The main reason for this is nicotine addiction. 

Most vapes, including those used by and marketed towards children, contain large amounts of nicotine.

People are often surprised to learn just how much nicotine is in these brightly packaged devices with flavours like bubblegum and watermelon.

One vape can easily contain more than 100 cigarettes' worth of nicotine, with some reporting vapes that contain over 600 cigarettes' worth of nicotine. Using a full vape over the course of a week, or even over a few days, is common. 

Since Australia made most vapes illegal, almost all are bought on the black market. Despite this, they are easily accessible; often sold for cash at established stores on main streets in seemingly every suburb and town. Having been imported illegally, the vaper has no idea whatsoever what is in their vape. It could contain any amount of nicotine, and any number of harmful chemicals.

An Australian study published several years ago collected a series of cases in which young children had ingested vaping liquid.

Every incident was fatal.

The chemicals in vapes are very dangerous and have the potential to cause serious long-term damage. As vaping is a relatively new phenomenon, and the contents of vapes are unregulated, it is impossible to predict just how bad the future will be. Just like when smoking tobacco was considered safe, only for millions to die decades later, at the time the risk was not appreciated.

Many Doctors, myself included, very much fear what will become apparent in 10-20 years when the long-term effects of vaping manifest as disease. 

But it is not only long-term damage that is the problem. A very serious condition known as “popcorn lung” can develop within 3 months of vaping. In this condition, lung tissue is literally obliterated, never to regrow.

A CT scan reveals many cavities throughout the lungs, looking oddly and terrifyingly like popcorn.
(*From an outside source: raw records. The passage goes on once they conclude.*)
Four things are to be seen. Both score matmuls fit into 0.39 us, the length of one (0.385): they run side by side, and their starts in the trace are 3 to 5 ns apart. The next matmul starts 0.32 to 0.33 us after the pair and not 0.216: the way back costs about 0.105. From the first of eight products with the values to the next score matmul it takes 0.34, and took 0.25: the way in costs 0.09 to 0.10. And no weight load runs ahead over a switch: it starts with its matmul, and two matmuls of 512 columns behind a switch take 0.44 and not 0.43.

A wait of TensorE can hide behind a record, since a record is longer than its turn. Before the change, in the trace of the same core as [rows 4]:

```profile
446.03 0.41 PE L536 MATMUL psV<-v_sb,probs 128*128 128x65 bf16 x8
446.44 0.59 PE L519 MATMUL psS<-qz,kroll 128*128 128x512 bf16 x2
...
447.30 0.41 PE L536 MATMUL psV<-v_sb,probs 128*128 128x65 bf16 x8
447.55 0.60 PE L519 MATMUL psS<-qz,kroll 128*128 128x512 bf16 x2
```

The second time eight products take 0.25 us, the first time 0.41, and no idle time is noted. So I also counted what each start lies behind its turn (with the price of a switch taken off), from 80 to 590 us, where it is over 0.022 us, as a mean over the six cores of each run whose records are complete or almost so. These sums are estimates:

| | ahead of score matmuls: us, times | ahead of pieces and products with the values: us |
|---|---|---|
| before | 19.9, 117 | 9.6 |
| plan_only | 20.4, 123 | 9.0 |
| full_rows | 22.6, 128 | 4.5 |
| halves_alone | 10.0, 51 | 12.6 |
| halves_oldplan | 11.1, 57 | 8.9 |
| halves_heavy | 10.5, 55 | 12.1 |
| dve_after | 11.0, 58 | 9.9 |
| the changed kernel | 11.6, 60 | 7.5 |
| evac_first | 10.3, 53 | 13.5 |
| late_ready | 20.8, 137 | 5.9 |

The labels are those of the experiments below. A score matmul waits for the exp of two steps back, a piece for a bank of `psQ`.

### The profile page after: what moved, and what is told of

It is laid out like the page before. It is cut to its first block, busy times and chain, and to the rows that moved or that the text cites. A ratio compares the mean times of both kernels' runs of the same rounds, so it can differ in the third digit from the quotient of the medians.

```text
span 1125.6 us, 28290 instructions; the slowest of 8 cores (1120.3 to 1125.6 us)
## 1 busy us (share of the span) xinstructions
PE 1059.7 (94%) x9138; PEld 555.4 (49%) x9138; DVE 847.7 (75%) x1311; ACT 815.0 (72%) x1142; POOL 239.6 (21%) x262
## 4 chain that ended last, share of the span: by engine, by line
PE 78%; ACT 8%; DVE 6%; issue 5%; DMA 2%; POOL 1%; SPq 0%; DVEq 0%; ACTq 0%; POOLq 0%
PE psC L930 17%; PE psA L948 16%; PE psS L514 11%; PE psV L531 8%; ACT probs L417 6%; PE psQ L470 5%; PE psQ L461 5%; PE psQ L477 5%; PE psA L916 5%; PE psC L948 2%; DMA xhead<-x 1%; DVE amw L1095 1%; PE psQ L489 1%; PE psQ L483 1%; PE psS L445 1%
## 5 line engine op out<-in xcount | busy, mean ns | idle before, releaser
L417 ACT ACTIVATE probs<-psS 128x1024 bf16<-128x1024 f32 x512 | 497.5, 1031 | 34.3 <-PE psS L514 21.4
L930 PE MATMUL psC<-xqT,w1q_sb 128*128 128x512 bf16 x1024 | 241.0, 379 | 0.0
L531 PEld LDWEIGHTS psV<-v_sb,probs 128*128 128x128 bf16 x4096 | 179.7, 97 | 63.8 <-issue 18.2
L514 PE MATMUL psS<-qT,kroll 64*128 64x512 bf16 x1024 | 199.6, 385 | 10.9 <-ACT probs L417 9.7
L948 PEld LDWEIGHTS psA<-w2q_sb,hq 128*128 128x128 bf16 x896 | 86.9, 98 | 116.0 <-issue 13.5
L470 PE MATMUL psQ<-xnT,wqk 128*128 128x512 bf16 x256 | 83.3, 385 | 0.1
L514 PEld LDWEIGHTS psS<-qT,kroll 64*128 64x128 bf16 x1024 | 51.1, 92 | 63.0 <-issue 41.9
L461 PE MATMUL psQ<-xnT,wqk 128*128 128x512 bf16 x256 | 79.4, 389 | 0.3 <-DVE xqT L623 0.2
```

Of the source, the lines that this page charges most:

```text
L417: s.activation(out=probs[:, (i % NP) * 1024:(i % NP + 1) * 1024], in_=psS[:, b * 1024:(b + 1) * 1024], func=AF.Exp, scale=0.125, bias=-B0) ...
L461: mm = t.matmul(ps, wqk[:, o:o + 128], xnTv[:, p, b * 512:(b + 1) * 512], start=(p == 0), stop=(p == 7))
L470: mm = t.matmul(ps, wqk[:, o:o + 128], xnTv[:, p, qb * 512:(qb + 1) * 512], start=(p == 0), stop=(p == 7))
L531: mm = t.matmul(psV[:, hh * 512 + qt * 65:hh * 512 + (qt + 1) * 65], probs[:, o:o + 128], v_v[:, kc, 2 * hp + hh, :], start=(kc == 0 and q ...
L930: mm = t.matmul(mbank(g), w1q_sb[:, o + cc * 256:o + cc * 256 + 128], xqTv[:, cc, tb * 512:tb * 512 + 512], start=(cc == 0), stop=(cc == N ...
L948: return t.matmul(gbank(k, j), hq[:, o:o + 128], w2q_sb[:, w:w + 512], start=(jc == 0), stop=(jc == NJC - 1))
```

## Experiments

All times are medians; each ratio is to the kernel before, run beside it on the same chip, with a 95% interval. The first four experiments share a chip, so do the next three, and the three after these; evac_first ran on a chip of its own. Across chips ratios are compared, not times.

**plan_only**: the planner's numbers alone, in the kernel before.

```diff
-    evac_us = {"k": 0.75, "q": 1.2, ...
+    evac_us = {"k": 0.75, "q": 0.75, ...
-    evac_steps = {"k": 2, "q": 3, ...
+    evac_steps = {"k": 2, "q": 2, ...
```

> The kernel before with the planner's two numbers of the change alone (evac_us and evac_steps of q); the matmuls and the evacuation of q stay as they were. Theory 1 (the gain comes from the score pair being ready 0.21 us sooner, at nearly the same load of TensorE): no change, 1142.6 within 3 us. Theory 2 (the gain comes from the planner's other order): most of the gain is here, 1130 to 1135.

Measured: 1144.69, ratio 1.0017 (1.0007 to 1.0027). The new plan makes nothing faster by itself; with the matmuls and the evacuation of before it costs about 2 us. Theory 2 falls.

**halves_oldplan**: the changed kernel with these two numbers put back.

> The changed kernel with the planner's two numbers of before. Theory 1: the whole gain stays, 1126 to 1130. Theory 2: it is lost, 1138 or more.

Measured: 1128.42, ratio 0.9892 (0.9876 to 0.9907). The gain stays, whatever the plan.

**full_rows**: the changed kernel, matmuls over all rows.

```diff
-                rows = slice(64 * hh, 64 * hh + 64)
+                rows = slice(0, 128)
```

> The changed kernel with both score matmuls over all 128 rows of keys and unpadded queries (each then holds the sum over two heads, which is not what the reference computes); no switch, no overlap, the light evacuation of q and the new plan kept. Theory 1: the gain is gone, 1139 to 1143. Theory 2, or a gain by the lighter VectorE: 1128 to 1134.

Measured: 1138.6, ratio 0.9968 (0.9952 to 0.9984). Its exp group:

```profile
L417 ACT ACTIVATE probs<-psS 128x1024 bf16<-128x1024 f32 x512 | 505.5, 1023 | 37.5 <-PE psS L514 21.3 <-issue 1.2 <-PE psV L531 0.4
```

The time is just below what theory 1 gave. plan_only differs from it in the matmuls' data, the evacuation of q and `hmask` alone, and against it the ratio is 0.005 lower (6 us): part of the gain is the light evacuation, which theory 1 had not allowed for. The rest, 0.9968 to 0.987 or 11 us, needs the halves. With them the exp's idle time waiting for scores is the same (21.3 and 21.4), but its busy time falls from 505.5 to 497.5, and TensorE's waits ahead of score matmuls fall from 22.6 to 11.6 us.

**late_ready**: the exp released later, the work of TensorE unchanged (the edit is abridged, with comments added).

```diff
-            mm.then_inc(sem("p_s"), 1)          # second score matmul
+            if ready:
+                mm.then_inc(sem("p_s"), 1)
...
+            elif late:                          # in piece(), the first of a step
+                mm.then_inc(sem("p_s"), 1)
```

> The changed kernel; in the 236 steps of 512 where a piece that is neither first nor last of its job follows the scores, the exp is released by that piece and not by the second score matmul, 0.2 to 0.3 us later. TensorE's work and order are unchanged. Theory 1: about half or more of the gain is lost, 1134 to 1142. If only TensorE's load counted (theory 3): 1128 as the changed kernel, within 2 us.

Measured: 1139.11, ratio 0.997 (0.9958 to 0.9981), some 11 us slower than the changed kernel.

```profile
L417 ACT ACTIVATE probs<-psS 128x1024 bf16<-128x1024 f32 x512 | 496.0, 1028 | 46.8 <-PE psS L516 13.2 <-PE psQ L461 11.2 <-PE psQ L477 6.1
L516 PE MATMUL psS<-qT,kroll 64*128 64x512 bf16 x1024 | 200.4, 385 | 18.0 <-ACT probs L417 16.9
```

Half of the people who develop the condition need to be admitted to an intensive care unit and placed on a ventilator. The damage seen in this condition is attributed to flavouring chemicals used in vapes. 

One of the lesser-known harms of vaping is hormonal damage.

Nicotine disrupts the production of testosterone and causes the body to produce too much or too little, both of which are very much unwanted effects.

Whilst at University, I had the pleasure of undertaking a research project with a Harvard-educated Professor of Endocrinology and world-leading expert on testosterone. Hormones are complex and incredibly important to our well-being. The key element to their functioning well is balance. Vaping nicotine will lead to an imbalanced hormonal system and cause insidious but pervasive bodily and psychological damage.

Vaping is bad for you. Talking to your GP about nicotine replacement therapy will help you quit.